Attualmente lo stent viene impiegato sia nei pazienti che vengono sottoposti ad angioplastica coronarica ma anche quelli sottoposti angioplastica periferica, ad esempio alle gambe o alle carotidi. «Dal 2007 esiste un'alternativa, ovvero il palloncino medicato che appunto rilascia un farmaco che si chiama Paclitaxel (questo è il nome del principio attivo); ha proprietà antiproliferative e fa quindi in modo che la placca -che noi andiamo a trattare durante l’angioplastica- non si riformi più» continua l’esperto. «Più recentemente è uscita una nuova tecnologia di pallone medicato a rilascio di Sirolimus con effetto antinfiammatorio e citostatico (quindi in grado di inibire la crescita e la moltiplicazione delle cellule) e quindi più rispettoso nei confronti della parete vasale» prosegue Cortese.
Come si procede dunque con questa tecnica? Viene dilatata la lesione con un pallone medicato e contestualmente viene rilasciato il farmaco che blocca le cellule e fa in modo che non si formino nuove placche e che il paziente non incorra in nuovi eventi ischemici.
Questo farmaco è stato sperimentato all’interno di uno studio denominato EASTBOURNE e pubblicato sull’autorevole rivista Journal of the American College of Cardiology Interventions a luglio 2023. Si tratta dello studio più grande attualmente esistente sull’utilizzo dei palloni medicati, che ha arruolato in Europa e Asia 2123 pazienti affetti da 2440 lesioni con malattia coronarica di ogni tipo, quindi pazienti con angina da sforzo, con infarto, con angina instabile; sono stati arruolati sia pazienti con ristenosi intra-stent (quindi fallimenti di precedente angioplastica con Stent) che pazienti con lesioni definite de novo ottenendo risultati clinici ottimali e soprattutto ove la sicurezza della tecnica ha reso molto promettenti questi studi, perché non portano a trombosi dell'arteria.

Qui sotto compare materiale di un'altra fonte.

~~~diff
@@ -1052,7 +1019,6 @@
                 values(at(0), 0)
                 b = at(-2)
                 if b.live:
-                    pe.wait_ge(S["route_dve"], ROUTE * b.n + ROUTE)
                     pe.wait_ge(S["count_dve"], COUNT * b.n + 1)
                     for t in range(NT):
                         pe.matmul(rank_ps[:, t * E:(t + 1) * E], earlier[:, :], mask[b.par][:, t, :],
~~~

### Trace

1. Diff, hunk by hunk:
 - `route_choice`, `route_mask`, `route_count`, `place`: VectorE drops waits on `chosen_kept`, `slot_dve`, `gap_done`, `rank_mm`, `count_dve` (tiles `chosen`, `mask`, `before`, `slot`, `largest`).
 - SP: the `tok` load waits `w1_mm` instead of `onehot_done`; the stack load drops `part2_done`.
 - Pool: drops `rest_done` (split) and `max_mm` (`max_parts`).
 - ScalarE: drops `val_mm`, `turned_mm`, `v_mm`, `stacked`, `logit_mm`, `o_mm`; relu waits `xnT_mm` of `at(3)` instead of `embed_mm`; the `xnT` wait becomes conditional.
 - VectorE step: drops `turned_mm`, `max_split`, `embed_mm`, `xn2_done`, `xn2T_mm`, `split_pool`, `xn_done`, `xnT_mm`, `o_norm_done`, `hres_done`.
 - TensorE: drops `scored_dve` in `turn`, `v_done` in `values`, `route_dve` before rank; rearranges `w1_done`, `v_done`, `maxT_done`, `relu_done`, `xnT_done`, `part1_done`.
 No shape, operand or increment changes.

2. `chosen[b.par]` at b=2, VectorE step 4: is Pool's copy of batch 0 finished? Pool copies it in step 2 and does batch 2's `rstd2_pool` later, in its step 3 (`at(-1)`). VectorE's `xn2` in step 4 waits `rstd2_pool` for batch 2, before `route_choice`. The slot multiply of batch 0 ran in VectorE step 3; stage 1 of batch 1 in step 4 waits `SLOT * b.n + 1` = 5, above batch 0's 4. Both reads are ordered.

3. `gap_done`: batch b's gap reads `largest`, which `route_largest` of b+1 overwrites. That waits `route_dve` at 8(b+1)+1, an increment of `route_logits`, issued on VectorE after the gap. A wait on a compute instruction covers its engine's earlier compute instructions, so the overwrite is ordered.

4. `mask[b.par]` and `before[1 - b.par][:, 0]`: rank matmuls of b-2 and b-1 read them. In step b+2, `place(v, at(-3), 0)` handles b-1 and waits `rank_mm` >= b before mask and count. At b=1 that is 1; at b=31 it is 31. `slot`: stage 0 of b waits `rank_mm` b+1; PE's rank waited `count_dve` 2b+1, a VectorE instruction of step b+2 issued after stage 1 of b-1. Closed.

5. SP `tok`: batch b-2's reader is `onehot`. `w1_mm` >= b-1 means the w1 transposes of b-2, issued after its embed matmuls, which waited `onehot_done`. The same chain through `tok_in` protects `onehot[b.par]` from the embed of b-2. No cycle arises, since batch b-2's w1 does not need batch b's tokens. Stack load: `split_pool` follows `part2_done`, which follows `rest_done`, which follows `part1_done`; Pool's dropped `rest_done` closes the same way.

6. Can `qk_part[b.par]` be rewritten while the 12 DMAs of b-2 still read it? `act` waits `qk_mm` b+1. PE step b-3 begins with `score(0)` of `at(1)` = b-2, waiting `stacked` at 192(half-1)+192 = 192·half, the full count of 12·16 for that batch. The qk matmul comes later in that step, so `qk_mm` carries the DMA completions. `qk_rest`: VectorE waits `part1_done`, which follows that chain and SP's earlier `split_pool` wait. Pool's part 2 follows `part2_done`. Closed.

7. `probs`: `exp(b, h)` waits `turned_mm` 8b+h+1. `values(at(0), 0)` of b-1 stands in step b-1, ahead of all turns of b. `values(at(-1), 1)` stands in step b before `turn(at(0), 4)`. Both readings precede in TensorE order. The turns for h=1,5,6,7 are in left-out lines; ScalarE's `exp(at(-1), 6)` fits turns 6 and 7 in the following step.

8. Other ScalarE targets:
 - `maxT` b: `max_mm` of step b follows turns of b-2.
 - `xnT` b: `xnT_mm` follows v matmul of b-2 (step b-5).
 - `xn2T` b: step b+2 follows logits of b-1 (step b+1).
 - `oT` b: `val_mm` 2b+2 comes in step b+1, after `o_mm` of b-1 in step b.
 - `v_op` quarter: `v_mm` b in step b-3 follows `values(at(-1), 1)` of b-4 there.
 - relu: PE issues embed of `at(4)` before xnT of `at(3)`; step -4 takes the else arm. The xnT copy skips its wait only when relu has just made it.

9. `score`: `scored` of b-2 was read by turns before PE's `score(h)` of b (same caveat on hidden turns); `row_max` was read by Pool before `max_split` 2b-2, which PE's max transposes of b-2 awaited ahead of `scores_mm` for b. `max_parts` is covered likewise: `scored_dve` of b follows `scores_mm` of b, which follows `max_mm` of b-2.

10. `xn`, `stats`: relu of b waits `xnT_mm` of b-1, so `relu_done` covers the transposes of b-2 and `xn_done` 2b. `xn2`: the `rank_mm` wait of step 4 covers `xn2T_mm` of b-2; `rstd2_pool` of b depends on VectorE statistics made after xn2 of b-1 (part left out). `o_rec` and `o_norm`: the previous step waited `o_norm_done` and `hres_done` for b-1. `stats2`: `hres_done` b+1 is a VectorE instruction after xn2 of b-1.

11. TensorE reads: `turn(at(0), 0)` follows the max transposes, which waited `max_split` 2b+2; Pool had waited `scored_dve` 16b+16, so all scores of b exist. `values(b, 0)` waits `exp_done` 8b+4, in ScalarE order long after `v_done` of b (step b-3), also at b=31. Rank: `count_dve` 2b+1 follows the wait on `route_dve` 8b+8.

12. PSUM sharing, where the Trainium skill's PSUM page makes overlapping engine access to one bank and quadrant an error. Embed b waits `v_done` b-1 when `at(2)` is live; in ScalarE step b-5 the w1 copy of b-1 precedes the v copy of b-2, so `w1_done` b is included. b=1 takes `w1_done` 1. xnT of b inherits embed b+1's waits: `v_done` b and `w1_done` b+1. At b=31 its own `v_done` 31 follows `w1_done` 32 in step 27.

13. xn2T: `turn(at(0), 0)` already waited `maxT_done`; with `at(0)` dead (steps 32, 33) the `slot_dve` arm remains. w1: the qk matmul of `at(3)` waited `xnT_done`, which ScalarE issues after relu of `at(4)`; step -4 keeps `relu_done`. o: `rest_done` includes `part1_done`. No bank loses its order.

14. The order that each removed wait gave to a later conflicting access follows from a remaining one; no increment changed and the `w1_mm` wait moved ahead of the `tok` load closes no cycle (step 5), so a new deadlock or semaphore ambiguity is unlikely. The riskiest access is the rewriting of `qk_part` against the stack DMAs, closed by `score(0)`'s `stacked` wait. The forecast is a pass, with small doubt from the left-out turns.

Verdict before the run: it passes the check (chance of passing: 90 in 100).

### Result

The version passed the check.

«Abbiamo pubblicato i risultati ad un anno di questo studio e abbiamo recentemente presentato i dati a due anni di follow up durante il congresso EuroPCR 2023. Le linee guida internazionali del 2018 non hanno ancora preso in considerazione i palloni medicati se non per il trattamento delle ristenosi dove hanno indicazioni in merito, ma nelle lesioni de novo che sono la maggior parte delle lesioni che noi trattiamo (circa 90-92%) non hanno ancora ottenuto indicazioni» precisa l’esperto.
«Con questo studio e con altre ricerche in corso, speriamo che i palloni medicati ottengano maggior credito anche sulle linee guida internazionali. Tra l'altro, i palloni medicati sono una delle principali alternative terapeutiche per la malattia dell’arteria femorale superficiale, responsabile della claudicatio intermittens (ovvero la deambulazione intermittente che assume un soggetto in seguito a un dolore crampiforme che in genere colpisce coscia o polpaccio a seguito di esercizio fisico) a discapito degli stent che invece hanno delle limitazioni abbastanza evidenti anche in quel settore» conclude Cortese.